School of Medicine, University of Minho, 4710-057 Gualtar, Portugal.
Sensors (Basel). 2023 Apr 14;23(8):3993. doi: 10.3390/s23083993.
Multi-human detection and tracking in indoor surveillance is a challenging task due to various factors such as occlusions, illumination changes, and complex human-human and human-object interactions. In this study, we address these challenges by exploring the benefits of a low-level sensor fusion approach that combines grayscale and neuromorphic vision sensor (NVS) data. We first generate a custom dataset using an NVS camera in an indoor environment. We then conduct a comprehensive study by experimenting with different image features and deep learning networks, followed by a multi-input fusion strategy to optimize our experiments with respect to overfitting. Our primary goal is to determine the best input feature types for multi-human motion detection using statistical analysis. We find that there is a significant difference between the input features of optimized backbones, with the best strategy depending on the amount of available data. Specifically, under a low-data regime, event-based frames seem to be the preferred input feature type, while higher data availability benefits the combined use of grayscale and optical flow features. Our results demonstrate the potential of sensor fusion and deep learning techniques for multi-human tracking in indoor surveillance, although it is acknowledged that further studies are needed to confirm our findings.
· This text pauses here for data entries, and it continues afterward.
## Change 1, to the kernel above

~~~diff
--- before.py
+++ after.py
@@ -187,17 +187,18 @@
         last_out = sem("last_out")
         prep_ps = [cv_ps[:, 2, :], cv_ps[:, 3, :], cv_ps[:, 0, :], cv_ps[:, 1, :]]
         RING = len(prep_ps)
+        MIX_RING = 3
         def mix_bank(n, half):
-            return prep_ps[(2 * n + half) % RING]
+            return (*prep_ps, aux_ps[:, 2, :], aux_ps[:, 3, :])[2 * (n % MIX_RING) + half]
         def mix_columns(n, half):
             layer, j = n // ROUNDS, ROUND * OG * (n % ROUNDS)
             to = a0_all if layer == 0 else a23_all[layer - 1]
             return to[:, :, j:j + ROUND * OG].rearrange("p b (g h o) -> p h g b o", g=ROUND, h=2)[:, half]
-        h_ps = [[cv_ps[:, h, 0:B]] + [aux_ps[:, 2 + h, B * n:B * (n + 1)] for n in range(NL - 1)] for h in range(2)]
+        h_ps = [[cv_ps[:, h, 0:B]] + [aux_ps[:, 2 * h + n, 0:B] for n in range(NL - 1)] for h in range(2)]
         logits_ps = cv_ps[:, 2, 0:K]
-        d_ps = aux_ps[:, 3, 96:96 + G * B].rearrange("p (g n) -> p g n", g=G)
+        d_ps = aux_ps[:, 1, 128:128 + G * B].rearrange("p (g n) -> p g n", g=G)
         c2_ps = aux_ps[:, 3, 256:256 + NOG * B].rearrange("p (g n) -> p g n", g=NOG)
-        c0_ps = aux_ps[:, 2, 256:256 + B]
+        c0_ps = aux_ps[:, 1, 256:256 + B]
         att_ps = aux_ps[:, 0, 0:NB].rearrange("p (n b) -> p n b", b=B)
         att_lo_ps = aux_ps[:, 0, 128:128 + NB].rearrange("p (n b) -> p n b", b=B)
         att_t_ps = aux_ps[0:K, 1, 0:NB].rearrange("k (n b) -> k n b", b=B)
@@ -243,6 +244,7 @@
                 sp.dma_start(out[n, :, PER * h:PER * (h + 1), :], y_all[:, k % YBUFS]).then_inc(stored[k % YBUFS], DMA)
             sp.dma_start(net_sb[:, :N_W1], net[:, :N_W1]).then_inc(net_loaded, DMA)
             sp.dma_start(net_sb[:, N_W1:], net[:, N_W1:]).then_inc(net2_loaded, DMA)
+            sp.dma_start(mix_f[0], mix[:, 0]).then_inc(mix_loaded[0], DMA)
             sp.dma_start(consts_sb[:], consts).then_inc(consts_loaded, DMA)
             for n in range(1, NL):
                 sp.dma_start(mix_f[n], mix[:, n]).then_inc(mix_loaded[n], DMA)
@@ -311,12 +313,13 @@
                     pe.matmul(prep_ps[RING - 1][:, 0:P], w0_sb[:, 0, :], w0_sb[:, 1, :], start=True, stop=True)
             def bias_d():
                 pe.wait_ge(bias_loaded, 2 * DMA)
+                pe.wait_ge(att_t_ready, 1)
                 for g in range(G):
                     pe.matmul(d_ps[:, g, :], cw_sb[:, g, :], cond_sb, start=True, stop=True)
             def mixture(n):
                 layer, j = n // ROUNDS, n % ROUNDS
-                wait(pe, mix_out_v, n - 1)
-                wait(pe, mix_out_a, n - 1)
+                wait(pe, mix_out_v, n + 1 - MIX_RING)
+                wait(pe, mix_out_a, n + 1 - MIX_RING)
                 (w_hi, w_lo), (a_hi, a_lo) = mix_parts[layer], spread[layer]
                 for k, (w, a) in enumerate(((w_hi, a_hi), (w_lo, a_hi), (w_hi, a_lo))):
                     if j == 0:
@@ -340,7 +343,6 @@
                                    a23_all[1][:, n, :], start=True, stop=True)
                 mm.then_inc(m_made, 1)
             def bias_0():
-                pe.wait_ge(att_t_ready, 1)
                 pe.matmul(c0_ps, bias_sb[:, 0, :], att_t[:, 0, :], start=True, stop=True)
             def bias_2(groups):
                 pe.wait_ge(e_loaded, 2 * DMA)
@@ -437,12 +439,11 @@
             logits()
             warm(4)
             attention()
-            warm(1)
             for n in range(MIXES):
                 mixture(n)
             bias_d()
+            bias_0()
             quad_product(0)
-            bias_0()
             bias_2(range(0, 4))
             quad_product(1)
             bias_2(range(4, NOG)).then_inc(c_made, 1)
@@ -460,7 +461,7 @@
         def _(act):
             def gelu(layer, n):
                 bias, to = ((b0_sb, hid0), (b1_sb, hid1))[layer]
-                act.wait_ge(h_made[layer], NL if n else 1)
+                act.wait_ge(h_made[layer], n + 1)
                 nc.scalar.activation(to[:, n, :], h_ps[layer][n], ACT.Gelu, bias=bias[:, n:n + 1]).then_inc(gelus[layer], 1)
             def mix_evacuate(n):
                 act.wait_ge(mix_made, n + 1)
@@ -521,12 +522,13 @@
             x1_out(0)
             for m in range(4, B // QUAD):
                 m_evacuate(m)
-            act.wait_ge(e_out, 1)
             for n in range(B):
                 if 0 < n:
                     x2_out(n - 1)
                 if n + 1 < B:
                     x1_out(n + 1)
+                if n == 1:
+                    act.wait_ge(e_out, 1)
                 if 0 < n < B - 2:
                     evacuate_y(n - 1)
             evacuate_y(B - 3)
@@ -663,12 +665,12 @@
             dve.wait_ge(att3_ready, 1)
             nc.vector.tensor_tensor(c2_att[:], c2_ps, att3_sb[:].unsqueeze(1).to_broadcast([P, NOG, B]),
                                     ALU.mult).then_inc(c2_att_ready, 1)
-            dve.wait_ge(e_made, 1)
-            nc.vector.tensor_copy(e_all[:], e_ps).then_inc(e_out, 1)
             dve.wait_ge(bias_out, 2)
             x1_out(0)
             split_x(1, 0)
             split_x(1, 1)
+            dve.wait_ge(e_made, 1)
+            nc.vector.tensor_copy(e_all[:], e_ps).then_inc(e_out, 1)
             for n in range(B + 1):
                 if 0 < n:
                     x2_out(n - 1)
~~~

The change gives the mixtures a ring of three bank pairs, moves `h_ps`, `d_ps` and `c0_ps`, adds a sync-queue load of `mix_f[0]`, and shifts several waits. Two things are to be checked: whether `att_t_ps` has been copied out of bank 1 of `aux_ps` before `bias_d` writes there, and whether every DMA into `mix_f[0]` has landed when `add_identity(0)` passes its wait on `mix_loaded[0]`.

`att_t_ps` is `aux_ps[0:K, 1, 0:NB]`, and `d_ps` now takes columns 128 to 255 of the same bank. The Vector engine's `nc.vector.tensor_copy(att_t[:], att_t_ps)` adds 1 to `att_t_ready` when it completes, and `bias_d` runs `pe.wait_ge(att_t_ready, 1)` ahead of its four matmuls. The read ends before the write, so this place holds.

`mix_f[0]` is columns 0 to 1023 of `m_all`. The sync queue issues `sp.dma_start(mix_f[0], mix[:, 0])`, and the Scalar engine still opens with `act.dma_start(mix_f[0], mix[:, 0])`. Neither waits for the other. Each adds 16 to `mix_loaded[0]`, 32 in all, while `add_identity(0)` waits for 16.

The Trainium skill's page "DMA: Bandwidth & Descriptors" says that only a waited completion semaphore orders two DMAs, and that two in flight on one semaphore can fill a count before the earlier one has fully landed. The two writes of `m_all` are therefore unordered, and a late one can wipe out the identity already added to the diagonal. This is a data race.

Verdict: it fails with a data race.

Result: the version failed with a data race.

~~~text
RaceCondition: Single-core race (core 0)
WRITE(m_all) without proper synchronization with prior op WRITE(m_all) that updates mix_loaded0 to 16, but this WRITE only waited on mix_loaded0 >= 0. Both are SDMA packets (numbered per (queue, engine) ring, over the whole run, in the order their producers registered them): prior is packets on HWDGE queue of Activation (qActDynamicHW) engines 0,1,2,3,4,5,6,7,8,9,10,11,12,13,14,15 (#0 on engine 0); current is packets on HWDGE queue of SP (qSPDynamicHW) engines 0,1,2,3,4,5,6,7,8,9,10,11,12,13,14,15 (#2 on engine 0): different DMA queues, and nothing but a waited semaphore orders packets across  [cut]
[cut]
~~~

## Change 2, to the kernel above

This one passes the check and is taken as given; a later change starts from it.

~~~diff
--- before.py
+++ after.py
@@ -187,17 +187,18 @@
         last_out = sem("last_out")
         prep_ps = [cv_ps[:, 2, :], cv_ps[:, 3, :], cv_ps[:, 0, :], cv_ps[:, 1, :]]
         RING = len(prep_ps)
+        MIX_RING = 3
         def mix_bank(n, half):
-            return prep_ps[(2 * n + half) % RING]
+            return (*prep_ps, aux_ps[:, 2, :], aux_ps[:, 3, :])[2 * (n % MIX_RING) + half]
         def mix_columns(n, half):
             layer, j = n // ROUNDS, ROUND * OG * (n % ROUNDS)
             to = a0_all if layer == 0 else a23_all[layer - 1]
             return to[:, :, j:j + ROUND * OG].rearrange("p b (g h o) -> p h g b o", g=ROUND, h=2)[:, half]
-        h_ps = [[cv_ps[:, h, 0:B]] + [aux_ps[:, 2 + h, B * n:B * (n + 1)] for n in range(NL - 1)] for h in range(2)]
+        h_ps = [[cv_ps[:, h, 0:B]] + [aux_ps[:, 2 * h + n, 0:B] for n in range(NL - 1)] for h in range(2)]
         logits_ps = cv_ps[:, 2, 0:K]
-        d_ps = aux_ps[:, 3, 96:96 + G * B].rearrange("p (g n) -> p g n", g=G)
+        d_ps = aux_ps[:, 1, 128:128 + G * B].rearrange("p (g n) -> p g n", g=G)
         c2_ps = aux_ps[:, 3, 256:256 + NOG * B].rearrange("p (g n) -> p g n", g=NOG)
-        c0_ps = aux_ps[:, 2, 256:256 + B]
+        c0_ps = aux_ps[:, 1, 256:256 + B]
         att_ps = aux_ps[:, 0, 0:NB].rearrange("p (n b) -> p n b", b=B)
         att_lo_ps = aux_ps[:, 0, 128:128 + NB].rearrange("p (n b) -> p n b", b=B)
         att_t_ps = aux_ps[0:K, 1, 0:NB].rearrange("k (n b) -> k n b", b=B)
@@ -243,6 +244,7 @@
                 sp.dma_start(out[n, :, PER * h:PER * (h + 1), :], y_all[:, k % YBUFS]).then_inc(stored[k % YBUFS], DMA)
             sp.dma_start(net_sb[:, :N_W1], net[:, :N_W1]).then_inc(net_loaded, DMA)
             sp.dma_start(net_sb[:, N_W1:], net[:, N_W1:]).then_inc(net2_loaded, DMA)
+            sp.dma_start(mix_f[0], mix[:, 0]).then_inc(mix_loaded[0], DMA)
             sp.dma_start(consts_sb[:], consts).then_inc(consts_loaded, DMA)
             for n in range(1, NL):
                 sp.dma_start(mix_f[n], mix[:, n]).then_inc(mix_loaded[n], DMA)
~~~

多人体检测和跟踪在室内监控中是一项具有挑战性的任务,这是由于各种因素的影响,如遮挡、光照变化以及复杂的人与人、人与物的交互作用。在这项研究中,我们通过探索低水平传感器融合方法的优势来应对这些挑战,该方法结合了灰度和神经形态视觉传感器(NVS)数据。我们首先使用室内环境中的 NVS 相机生成一个定制的数据集。然后,我们通过实验研究不同的图像特征和深度学习网络,然后采用多输入融合策略,针对过拟合问题进行实验优化。我们的主要目标是通过统计分析确定使用多人体运动检测的最佳输入特征类型。我们发现,经过优化的骨干网络的输入特征存在显著差异,最佳策略取决于可用数据的数量。具体来说,在数据量较少的情况下,基于事件的帧似乎是首选的输入特征类型,而在数据量较大的情况下,灰度和光流特征的组合使用则更有利。我们的研究结果表明,传感器融合和深度学习技术在室内监控中的多人体跟踪方面具有潜力,但需要进一步的研究来证实我们的发现。